Мы переглянулись. И вправду, начинать «общее дело» с воровства ровно бы неудобно.
— Ерунда, — уверенно перебил его Главный Начальник, Витька Богоявленский, и гневно поглядел на Петю. — Удобно… неудобно. Всегда ты лезешь с дурацкими мнениями. Надо тибрить — вот и вся недолга…
Здесь Главный Начальник прибавил ненаписуемые словеса, отчего Петя Хорошавский опустил глаза. Он один из нас все никак не мог привыкнуть к живописному витькиному языку.
Доводы Главного Начальника прозвучали непререкаемо, но не совсем убедительно. Стальное Тело глубокомысленно изрек:
— Собственность есть воровство. Это сказал Прудон.
— Кто этот твой Прудон и откуда ты о нем знаешь? — спросил я Любвина.
— Откуда я узнал, это мое дело, — загадочно промолвил Стальное Тело в чугунным гашником. — Прудон — анархист. Ни во что не верит; писал в своей одной книге, что всю землю нужно дотла пожечь.

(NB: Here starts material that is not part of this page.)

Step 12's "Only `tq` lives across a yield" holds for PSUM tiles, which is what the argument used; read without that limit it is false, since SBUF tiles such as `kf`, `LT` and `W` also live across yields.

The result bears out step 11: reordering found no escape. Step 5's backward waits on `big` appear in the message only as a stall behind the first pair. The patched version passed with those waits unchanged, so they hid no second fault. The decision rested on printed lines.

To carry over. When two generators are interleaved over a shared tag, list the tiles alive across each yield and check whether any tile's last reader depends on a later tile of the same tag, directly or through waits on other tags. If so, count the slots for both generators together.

— Ну, это, брат, он шибко загибает, — заметил даже Главный Начальник, на все готовый. — Какие, чорт побери, мы стали ученые, — прибавил он и оглядел всех победно и самодовольно.

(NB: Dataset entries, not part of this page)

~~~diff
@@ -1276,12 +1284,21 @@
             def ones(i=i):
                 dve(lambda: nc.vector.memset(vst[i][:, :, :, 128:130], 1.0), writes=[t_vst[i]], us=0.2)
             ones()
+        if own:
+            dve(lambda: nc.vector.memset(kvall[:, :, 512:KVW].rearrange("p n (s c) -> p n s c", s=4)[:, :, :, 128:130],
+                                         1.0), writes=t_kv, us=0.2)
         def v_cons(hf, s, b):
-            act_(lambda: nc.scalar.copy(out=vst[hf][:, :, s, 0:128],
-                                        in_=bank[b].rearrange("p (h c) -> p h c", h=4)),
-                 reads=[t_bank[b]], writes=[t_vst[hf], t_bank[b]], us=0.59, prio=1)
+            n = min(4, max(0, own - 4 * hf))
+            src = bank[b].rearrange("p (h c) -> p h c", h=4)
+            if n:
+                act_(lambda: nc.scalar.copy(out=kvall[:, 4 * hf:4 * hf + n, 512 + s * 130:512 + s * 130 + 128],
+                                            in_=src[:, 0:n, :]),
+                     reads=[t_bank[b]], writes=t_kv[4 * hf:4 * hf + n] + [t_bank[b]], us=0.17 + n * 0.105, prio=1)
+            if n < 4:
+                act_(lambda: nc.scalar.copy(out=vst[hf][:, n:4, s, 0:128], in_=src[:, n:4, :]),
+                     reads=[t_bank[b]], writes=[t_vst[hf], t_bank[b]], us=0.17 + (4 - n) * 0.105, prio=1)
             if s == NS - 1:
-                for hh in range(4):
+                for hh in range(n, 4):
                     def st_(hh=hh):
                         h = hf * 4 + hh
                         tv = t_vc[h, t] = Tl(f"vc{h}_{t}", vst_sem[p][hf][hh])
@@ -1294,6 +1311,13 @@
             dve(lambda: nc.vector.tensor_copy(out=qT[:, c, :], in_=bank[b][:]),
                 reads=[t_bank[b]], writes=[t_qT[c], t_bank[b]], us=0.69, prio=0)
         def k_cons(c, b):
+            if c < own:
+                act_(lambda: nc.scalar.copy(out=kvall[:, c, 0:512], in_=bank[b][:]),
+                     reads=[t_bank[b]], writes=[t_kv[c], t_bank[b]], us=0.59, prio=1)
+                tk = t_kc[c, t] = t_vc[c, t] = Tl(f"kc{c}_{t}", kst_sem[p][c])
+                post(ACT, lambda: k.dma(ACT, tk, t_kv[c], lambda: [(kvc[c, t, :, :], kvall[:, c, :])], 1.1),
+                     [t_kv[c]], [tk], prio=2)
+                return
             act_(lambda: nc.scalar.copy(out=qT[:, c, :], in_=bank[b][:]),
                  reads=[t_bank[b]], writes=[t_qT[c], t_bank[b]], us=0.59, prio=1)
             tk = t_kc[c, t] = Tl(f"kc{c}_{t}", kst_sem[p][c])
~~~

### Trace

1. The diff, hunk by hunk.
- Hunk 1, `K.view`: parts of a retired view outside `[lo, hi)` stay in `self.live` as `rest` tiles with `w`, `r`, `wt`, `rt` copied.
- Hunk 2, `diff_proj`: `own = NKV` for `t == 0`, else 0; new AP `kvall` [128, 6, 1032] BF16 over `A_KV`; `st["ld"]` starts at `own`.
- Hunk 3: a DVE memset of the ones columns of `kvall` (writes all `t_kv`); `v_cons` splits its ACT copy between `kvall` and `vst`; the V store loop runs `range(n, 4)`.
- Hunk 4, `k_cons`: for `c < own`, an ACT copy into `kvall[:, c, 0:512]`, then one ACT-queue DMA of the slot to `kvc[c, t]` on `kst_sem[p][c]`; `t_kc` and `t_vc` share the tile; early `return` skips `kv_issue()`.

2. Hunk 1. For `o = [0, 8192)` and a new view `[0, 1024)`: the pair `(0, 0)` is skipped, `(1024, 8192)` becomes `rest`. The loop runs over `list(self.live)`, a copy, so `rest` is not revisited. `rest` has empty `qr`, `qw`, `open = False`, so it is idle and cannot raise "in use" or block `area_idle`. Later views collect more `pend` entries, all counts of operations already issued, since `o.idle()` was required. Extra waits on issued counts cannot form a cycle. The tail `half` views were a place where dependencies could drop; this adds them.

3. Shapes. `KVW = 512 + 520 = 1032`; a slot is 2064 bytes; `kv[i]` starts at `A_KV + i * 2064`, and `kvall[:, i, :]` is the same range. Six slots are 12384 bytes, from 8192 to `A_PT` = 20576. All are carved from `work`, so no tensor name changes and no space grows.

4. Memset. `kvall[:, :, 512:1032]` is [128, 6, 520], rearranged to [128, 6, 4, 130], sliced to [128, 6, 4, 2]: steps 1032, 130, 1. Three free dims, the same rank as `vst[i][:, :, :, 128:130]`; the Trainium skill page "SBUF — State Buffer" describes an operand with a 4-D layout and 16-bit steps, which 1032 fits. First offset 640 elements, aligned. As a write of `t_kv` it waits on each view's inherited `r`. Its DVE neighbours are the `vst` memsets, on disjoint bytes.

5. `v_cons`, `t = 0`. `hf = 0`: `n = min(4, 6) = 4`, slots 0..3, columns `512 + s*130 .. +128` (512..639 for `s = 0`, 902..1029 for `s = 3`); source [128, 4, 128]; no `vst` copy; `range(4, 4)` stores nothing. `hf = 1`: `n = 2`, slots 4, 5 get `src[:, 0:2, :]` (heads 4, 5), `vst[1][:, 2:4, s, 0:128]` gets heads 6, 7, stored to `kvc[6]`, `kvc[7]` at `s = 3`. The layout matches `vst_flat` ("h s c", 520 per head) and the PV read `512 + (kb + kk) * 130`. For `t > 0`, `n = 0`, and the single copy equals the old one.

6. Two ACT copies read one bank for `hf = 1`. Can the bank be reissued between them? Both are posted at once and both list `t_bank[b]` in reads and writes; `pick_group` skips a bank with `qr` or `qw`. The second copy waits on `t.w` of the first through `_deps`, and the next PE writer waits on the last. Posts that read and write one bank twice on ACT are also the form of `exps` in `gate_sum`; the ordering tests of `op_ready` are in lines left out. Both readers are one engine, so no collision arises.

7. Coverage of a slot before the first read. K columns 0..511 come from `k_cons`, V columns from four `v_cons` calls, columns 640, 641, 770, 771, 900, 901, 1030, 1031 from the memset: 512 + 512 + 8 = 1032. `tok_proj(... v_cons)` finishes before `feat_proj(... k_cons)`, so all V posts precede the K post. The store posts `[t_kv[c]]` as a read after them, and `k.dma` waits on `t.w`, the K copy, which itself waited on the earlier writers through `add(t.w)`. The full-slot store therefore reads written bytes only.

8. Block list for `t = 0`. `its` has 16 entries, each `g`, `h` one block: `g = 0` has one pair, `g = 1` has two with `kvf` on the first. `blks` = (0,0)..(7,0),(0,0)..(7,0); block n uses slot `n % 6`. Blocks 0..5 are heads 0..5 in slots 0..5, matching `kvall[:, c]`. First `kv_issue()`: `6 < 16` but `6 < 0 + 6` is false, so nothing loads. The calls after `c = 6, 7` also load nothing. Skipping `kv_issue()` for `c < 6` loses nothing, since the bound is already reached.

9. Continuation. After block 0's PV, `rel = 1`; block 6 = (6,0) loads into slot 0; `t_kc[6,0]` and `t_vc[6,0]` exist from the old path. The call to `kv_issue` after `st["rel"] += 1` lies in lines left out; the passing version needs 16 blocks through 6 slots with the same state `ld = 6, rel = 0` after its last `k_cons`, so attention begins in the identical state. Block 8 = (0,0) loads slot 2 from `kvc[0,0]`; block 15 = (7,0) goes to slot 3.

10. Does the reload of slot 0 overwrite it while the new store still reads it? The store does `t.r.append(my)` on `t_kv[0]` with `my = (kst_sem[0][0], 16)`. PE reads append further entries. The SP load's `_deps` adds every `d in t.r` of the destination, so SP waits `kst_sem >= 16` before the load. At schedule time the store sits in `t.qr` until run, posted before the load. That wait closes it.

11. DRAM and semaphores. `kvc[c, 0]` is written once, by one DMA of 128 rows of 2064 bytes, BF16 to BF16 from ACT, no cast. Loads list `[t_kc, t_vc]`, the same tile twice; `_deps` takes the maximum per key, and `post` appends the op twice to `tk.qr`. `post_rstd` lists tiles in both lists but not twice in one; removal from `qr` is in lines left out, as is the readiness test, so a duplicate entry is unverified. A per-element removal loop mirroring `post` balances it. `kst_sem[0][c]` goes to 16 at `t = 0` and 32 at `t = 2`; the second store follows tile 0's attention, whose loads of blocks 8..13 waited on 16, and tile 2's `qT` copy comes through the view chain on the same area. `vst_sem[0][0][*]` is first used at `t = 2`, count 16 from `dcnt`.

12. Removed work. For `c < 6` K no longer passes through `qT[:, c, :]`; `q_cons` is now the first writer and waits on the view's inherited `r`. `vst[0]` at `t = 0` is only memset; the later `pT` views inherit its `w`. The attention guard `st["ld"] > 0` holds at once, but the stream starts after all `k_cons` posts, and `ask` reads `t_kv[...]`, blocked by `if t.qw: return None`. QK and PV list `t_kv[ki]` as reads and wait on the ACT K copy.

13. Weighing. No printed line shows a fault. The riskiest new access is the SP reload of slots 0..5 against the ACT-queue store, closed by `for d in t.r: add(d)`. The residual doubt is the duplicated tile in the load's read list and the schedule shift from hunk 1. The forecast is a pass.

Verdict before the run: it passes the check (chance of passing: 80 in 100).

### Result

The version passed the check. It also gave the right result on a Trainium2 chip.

— Собственность есть воровство: это по-моему верно, — вставил словечко Трубчевский-Черная Пантера. — Нахапают, вот и собственность. На хапуг глядеть нечего.
Участники совещания согласились с Пантерой. Почему, в самом деле, нельзя красть краденное? Положение облегчалось. Решили обогащать библиотеку посильными кражами.
— А как же мы назовем ее? — спросил я собрание.
— Назовем библиотекой тугов-душителей, — без раздумий предложил Главный Начальник.
Предложение встретили молчанием. Мы старались не глядеть друг на друга. Стальное Тело лежал на животе и издавал носом странные звуки. Черная Пантера тонкой щепой подгонял рыжего муравья. Верховный Душитель кусал ветку березы, а Петя Хорошавский сидел неподвижно, мечтательно глядя на верхушки деревьев, между тем как вождь диких гуронов, дакотов и делаверов валялся на спине и следил, как в небе плыли легчайшие серебристые облака. Они разрешил стеснительное молчание.
— Не подходит, — молвил тихо и неуверенно делавер.
— Не подходит, — согласился осторожно и Верховный Душитель.
— Не подходит? — грозно переспросил Главный Начальник, взором готовый испепелить и Верховного Душителя и делавера. Увидев однако, что никто больше не вступился за тугов-душителей, начальник поник головой и потерял самоуверенность.
Так погибло славное сообщество тугов-душителей, таинственная секта иогов, премного досадившая Халдею, Тимохе Саврасову, Фите-Ижице и клевретам ихним. Прощайте, Верховный Душитель, Стальное Тело с чугунным гашником, Черная Пантера! Прощайте, Главный Начальник, Хранитель Печати, и вы, Бурый Медведь, несравненный вождь делаверов, команчей, ирокезов! И ты прощай, Хамово Отродье! Все проходит! И от самых великих деяний не остается даже и следа в памяти человечества! О суета! О тщета, о гибельная самонадеянность!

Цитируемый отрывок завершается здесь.